25. The method of claim 20, wherein the determining of a localized loss function for a pixel in at least one of the source style image and the source content image comprises:

determining a group of neighbor pixels for a pixel in the source content image using the image synthesis system;

determining a group of corresponding pixels in the source style image associated with the group of neighbor pixels in the source content image wherein each of the group of corresponding pixels corresponds to one of the group of neighbor pixels and includes the pixel using the image synthesis system; and

determining a local loss function for the group of corresponding pixels using the image synthesis system.

26. The method of claim 20, wherein the determining of a localized loss function for a pixel in at least one of the source style image and the source content image comprises:

determining a global content loss function for the source content image from the pixels of the source content image using the image synthesis system;

determining a weight for the pixel indicating a contribution to a structure in the source content image using the image synthesis system; and

applying the weight to the global content loss function to determine the localized loss function for the pixel using the image synthesis system.

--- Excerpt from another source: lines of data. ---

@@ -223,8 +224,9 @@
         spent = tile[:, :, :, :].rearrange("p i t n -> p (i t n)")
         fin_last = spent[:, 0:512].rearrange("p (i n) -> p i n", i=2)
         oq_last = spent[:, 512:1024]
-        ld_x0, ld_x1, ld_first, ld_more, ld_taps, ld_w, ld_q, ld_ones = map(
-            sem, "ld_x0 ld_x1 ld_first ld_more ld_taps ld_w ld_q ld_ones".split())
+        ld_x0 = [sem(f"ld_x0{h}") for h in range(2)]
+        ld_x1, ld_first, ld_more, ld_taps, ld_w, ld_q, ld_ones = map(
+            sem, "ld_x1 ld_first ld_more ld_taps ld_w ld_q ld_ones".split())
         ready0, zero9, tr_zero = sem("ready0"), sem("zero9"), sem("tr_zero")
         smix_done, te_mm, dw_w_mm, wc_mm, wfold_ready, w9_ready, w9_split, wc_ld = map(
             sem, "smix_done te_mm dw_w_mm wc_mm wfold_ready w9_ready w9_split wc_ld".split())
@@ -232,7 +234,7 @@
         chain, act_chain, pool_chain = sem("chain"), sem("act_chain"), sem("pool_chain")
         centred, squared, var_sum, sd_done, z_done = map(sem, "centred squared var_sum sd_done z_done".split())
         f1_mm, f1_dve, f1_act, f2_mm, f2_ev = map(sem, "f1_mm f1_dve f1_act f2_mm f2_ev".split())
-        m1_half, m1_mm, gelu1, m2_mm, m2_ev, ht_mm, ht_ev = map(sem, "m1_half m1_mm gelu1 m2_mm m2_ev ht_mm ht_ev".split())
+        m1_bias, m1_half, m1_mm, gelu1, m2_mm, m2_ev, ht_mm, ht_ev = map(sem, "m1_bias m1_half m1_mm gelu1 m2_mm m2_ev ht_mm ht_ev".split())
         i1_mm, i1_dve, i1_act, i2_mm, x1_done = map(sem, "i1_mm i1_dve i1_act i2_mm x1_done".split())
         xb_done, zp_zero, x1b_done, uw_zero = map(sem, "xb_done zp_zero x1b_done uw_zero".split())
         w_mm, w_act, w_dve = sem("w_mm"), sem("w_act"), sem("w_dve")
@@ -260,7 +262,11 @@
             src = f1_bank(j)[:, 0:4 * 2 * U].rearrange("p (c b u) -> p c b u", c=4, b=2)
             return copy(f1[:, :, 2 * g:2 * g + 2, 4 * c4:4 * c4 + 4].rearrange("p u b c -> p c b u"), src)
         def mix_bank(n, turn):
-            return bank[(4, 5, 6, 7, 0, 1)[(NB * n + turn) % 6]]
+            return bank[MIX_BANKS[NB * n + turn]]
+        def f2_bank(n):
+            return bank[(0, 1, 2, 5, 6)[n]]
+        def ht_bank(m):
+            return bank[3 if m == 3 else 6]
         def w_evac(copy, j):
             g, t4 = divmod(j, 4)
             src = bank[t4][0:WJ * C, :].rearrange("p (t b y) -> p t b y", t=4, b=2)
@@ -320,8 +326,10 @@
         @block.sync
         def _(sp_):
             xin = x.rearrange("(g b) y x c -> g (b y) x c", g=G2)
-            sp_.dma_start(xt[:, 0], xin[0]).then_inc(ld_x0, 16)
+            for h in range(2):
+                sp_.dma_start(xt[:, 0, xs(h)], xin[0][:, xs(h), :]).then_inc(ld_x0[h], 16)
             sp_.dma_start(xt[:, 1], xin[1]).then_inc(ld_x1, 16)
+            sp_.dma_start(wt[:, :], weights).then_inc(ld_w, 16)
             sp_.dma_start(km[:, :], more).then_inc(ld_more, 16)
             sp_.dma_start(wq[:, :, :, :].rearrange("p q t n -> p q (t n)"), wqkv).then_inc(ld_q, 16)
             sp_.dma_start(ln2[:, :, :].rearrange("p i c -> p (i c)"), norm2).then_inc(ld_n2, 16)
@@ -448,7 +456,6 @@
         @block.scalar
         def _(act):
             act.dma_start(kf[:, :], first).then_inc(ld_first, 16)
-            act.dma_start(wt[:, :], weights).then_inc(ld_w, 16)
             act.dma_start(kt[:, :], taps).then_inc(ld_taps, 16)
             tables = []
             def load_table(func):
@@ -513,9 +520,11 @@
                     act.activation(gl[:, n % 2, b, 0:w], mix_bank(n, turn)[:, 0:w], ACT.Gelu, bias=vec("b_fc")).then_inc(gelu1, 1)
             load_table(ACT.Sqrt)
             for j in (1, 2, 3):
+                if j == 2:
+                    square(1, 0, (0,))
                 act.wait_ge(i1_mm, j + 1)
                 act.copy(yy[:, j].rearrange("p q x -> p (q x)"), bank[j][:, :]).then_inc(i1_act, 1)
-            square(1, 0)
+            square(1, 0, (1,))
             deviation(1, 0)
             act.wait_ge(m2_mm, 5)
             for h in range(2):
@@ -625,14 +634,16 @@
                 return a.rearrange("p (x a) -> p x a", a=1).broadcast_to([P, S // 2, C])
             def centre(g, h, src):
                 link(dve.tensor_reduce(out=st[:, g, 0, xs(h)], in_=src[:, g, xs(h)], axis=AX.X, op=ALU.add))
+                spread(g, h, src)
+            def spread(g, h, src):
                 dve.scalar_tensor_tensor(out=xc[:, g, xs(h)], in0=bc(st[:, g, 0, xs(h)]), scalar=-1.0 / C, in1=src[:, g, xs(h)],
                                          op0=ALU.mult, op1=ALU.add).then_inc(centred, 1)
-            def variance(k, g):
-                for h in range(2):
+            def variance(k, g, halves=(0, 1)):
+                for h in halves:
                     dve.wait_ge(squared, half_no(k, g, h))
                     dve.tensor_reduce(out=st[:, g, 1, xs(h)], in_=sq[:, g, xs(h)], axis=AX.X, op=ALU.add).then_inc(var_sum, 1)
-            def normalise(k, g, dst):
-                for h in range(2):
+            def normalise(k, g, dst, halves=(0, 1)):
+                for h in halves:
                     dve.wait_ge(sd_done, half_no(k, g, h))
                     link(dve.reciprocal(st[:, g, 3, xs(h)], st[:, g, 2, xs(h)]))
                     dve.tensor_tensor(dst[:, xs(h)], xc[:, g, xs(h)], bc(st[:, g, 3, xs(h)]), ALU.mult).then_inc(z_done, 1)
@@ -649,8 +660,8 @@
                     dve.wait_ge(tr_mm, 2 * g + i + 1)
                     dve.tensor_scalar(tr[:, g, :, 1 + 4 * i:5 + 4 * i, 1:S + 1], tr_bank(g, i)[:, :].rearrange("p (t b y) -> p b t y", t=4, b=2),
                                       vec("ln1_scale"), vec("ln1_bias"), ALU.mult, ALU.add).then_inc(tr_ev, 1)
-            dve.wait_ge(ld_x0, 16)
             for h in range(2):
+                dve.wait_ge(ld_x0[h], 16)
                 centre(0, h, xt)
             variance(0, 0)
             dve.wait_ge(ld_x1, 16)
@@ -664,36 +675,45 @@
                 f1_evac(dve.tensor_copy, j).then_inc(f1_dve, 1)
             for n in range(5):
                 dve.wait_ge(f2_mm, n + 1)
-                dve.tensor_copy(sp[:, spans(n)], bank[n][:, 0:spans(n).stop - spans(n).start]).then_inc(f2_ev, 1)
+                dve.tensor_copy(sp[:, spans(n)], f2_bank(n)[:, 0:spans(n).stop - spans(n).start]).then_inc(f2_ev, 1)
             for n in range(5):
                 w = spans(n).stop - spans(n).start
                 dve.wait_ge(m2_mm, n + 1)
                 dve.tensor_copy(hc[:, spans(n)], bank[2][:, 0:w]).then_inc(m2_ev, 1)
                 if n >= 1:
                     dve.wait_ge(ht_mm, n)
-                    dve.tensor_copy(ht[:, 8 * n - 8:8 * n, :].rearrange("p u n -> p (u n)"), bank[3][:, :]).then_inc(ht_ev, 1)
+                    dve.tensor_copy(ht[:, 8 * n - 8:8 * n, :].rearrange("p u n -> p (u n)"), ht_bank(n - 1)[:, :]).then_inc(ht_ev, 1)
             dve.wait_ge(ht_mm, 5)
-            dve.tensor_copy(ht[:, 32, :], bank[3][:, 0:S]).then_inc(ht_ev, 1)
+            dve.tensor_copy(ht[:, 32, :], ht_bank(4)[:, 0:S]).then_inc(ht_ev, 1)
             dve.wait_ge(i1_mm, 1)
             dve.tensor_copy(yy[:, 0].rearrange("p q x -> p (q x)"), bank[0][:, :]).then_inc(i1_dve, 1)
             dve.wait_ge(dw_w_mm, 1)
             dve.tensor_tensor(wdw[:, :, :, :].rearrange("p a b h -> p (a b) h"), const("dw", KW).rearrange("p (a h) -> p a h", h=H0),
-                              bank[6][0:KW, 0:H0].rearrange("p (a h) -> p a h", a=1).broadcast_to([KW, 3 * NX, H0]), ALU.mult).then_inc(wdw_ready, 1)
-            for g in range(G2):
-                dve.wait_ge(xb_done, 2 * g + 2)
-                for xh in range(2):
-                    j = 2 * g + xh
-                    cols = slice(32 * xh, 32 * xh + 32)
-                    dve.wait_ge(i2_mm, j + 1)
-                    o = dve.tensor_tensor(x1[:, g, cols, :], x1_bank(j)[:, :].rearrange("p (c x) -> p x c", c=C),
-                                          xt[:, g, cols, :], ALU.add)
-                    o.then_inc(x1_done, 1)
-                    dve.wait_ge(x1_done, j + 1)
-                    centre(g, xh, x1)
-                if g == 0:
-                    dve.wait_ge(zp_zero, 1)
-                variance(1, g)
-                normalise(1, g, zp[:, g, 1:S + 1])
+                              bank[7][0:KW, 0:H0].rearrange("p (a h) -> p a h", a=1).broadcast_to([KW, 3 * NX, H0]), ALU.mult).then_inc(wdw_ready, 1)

27. The method of claim 26, wherein the weight is determined based upon a Laplacian Pyramid of black and white versions of the source content image.

28. The method of claim 20, wherein a first localized loss function is determined for a pixel in the source content image and a second localized loss function is determined for a corresponding pixel in the source style image.

29. The method of claim 28, wherein the optimizing uses the first localized loss function for the pixel in the source content image as the content loss function and the second localized loss function of the pixel in the source style image as the style loss function.

30. The method of claim 20, wherein the optimizing is performed to minimize to a loss function that includes at least one of the content loss function, a style loss function, and a histogram loss function.